_Task statement_. At the line that includes "The repeated padding", begin writing out the entries below exactly, and continue through the last line without adding anything.

_Items listed in a dataset_.

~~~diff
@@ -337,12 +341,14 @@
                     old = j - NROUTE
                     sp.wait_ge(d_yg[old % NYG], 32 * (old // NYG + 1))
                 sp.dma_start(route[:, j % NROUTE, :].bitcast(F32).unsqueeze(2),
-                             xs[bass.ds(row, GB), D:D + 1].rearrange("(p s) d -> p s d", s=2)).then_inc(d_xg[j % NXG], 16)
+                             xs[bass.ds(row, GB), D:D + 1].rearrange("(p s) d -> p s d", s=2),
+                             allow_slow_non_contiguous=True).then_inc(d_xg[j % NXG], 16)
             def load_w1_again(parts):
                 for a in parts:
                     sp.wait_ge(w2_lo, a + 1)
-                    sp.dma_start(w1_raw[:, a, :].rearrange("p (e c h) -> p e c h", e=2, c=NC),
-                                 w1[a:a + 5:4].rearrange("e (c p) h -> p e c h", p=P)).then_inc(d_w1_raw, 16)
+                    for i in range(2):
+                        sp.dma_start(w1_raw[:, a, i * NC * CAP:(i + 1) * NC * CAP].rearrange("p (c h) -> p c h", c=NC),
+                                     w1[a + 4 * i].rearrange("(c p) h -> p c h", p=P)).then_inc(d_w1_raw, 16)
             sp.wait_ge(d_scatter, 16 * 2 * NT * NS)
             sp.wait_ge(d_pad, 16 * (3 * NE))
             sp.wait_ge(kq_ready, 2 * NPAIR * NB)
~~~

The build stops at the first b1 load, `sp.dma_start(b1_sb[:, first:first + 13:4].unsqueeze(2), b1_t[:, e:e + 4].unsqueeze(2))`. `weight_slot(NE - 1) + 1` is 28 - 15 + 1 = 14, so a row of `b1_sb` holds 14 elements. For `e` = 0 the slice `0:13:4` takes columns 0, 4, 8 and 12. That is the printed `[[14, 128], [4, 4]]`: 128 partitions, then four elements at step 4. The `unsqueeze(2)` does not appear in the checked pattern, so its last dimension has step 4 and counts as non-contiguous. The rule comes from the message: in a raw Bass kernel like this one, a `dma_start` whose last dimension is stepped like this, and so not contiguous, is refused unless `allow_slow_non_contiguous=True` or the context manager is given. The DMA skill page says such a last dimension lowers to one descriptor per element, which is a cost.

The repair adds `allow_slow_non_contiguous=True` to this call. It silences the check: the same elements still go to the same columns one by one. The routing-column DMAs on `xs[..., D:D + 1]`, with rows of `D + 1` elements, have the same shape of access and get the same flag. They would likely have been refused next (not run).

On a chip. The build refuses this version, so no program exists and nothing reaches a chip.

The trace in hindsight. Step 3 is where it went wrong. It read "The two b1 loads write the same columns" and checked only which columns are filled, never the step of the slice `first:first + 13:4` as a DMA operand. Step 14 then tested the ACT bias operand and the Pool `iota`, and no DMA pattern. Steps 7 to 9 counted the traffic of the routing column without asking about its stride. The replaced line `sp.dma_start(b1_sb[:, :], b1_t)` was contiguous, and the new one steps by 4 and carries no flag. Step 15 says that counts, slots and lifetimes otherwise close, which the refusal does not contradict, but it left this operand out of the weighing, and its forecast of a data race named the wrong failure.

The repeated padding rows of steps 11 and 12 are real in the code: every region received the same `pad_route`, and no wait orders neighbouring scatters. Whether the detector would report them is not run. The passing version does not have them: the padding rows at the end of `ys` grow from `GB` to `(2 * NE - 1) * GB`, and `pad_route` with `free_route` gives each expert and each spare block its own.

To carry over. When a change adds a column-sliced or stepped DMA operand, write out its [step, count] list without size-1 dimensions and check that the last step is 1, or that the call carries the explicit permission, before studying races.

_Response area_.
The repeated padding rows of steps 11 and 12 are real in the code: every region received the same `pad_route`, and no wait orders neighbouring scatters. Whether the detector would report them is not run. The passing version does not have them: the padding rows at the end of `ys` grow from `GB` to `(2 * NE - 1) * GB`, and `pad_route` with `free_route` gives each expert and each spare block its own.

To carry over. When a change adds a column-sliced or stepped DMA operand, write out its [step, count] list without size-1 dimensions and check that the last step is 1, or that the call carries the explicit permission, before studying races.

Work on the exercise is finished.